Cross-posted from Spacebattles.com thread on the same study, might find it interesting (the first part of the post is the relevant one).
Varock wrote:The way those poll results are reported is utterly dishonest.

It isn't a poll of scientists in general.
It is an online questionnaire interview poll of members of the AAAS, which is a largely political group even though such officially pretends to be non-partisan. (Probably for legal reasons, the polling group technically admitted that in a deeply buried page nobody would normally look at here; note the article carefully never mentions such, only my google-fu being good enough to find out what I was never supposed to know).

To illustrate the principle with a bit more extreme example, pretend one polled scientists who were members of Greenpeace. One wouldn't get a representative picture of scientists in general.

I'll probably look around later for some good poll data, but I would wager:

* Engineers are mostly Republicans.

* Scientists working for the government, in fact most people in general working for the government, are mostly Democrats, but still far more than 6% are Republicans (if looking at them in general, not unscientific garbage reporting of a poll of members of a semi-political advocacy group).



A similar number, 62%, of Democrats say that we must take immediate action against global warming.

Of all saying that, 56% of them believe it is likely that global warming will destroy human civilization within the next century (though they are correspondingly less of the total population).

There are many things one can say about that, but such being indicator of good scientific education or mathematical literacy sure as heck isn't one of them.

The "effects" of global warming I'm gone over a lot in another thread here, so I won't repeat that automatically in detail. However, the real-world observed effects can be summed up as slightly less mm/year sea level rise on average in recent decades than in the first half of the 20th century, Greenland melting at a rate which would take thousands of years to melt the whole ice mass but has been melting since the Little Ice Age, nil rise in hurricanes, nil increase in drought, etc. (And that's with highly underreported substantial rise in net primary productivity from CO2 fertilization, beneficial changes to stomatal conductance of plants increasing water usage efficiency, etc). Overall, those answering "no" to the poll are closer to accurate than answering "yes," when the poll is trying to encourage simplistic moronic binary thought, when the poll really means by "yes" agreement with the usual exaggerated lies about the topic.

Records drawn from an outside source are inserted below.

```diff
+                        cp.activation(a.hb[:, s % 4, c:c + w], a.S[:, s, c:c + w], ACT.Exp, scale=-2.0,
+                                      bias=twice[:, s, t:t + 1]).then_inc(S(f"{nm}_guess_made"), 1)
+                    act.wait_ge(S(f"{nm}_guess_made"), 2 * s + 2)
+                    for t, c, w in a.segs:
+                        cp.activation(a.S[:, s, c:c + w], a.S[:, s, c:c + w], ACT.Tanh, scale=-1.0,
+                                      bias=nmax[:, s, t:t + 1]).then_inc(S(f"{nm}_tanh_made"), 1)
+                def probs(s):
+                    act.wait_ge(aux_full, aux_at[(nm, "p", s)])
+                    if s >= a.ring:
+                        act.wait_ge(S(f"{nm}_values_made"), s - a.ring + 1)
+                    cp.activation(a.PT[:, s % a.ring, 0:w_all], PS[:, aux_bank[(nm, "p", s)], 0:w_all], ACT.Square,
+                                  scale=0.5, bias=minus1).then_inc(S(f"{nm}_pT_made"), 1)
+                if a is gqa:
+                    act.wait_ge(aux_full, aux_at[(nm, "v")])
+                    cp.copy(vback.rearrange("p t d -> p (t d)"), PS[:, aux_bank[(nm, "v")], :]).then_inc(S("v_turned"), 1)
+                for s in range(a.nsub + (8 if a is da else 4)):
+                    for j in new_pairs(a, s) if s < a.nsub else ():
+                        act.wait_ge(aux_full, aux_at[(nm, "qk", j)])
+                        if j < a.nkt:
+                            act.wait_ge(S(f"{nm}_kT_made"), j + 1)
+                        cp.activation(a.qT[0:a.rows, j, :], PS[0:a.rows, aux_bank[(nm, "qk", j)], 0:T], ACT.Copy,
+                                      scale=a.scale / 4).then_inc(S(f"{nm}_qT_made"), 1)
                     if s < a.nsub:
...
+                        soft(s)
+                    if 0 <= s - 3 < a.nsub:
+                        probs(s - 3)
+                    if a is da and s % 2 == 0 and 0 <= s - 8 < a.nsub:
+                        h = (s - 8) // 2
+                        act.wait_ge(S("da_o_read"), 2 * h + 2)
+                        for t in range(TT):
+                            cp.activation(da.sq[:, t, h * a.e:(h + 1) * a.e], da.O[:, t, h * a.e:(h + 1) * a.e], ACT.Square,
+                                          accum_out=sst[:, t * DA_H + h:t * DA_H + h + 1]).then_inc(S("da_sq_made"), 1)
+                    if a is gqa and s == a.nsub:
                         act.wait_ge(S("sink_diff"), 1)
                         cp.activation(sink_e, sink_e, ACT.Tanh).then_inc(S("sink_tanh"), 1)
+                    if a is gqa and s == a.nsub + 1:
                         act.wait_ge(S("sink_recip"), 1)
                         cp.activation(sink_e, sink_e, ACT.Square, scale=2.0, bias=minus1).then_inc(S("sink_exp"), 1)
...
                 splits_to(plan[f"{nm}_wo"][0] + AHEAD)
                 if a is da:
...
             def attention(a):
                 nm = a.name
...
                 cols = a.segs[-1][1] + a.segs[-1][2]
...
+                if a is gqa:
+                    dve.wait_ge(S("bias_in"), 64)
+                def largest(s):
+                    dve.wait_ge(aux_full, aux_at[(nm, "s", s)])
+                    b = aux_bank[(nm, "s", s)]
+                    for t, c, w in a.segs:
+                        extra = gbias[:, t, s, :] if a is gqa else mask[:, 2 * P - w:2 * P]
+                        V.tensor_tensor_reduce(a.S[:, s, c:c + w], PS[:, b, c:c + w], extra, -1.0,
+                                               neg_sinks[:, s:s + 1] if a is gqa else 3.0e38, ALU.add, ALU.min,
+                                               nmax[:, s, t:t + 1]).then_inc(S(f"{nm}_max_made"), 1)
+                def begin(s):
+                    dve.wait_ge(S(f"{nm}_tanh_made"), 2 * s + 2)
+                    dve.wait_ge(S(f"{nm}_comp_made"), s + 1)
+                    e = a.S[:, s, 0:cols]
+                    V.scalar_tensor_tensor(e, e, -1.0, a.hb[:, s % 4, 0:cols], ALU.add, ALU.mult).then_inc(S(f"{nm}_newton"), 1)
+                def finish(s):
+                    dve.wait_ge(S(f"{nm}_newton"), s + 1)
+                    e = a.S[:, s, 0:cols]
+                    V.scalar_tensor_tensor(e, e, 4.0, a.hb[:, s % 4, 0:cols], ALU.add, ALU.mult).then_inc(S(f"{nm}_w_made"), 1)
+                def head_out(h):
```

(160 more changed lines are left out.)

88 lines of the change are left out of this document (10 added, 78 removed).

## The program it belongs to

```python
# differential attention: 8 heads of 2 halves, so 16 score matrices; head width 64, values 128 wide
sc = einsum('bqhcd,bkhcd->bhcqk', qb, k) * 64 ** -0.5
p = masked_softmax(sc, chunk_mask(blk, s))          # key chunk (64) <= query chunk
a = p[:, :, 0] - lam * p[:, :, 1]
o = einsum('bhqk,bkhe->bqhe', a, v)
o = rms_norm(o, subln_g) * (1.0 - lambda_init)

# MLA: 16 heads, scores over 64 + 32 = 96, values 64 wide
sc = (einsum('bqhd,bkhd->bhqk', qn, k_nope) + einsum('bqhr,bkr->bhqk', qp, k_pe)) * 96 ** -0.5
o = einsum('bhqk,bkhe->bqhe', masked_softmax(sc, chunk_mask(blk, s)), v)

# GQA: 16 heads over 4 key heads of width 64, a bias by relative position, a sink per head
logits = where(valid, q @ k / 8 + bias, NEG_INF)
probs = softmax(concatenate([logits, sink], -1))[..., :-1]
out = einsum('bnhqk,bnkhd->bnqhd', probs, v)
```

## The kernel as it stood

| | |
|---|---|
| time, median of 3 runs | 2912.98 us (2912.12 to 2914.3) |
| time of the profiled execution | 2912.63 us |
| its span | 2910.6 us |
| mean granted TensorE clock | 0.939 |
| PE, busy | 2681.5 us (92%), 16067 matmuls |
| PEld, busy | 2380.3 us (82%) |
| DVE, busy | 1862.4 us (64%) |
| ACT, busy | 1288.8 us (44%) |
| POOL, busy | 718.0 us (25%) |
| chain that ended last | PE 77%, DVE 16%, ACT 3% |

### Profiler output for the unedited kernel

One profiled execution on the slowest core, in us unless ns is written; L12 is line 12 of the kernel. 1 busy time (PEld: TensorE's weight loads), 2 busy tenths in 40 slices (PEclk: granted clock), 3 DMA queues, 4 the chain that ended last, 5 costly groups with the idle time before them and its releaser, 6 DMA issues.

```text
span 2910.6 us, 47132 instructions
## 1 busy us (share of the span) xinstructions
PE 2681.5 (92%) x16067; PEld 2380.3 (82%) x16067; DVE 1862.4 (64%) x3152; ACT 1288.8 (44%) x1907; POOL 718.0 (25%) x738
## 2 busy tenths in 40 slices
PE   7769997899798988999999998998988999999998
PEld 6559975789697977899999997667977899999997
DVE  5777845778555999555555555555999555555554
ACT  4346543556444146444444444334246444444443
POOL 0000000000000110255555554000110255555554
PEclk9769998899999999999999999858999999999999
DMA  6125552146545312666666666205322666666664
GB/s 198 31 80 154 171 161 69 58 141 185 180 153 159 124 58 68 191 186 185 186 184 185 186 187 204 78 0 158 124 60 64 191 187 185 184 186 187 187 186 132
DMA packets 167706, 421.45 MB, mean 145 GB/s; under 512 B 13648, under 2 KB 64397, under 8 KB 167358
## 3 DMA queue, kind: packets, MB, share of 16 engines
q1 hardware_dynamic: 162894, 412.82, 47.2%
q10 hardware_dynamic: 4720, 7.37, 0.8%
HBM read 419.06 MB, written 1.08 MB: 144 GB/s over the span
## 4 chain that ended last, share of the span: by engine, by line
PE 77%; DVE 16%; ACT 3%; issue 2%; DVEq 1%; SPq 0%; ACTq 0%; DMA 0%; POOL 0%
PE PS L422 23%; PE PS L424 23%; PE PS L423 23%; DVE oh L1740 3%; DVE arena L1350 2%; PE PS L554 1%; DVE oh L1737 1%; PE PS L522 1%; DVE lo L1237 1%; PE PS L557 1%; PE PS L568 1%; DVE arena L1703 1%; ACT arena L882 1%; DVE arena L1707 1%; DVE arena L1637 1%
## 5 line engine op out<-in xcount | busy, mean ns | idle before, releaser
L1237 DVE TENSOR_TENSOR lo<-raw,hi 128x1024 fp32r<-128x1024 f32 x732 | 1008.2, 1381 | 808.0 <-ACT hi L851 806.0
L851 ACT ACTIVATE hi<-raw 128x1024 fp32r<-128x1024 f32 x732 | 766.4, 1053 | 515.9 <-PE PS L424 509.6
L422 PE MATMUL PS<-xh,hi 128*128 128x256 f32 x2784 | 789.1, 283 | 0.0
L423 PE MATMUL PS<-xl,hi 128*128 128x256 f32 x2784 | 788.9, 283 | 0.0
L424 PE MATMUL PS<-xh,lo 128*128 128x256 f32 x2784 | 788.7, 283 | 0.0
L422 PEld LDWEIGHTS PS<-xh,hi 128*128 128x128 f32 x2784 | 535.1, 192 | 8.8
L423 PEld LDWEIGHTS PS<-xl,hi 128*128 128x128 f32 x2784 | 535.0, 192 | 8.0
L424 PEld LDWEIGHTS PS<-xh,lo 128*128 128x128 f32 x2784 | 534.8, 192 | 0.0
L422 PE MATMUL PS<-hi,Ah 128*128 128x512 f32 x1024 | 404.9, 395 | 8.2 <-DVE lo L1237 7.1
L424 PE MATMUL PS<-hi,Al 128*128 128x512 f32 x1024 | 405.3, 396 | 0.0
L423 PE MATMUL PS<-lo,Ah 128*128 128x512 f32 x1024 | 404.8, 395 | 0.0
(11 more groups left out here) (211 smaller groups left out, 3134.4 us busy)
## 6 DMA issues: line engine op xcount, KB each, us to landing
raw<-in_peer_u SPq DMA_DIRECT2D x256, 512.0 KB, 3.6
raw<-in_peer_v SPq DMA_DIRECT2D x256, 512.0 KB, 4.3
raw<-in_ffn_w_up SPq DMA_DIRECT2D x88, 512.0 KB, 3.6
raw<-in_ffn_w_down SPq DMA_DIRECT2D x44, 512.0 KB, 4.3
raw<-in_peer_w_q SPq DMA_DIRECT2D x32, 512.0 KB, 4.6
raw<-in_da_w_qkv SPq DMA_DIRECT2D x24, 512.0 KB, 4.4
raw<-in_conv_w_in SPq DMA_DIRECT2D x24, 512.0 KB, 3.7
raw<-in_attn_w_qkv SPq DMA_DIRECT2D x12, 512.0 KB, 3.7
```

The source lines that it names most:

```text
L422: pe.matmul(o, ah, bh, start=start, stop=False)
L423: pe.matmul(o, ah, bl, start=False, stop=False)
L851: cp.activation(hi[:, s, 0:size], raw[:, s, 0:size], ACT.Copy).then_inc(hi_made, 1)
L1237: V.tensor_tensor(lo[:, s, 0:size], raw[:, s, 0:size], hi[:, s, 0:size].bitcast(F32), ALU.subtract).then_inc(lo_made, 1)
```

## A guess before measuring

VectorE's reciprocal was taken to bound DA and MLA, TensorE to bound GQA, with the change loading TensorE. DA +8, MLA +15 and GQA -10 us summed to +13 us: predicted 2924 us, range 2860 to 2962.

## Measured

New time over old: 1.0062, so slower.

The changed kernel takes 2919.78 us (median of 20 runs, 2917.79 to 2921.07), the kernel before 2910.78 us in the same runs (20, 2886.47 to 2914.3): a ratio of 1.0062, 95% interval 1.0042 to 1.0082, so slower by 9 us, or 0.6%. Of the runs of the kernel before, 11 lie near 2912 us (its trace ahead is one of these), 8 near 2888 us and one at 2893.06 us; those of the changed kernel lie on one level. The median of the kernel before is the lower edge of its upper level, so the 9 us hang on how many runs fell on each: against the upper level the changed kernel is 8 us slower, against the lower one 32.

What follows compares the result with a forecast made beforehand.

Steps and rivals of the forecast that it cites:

That's as inaccurate as usual. Like Dr. Cohen pointed out well in his now online book, it is the ignorant and mathematically illiterate who think nuclear waste disposal is a problem, not most scientists (aside from any corrupted by political advocacy groups):



http://www.phyast.pitt.edu/~blc/book/chapter11.html

Their misrepresentation of global warming alarmism (versus most scientists aside from those in positions dependent on it for funding) would be a whole separate topic, although partially covered in the other thread.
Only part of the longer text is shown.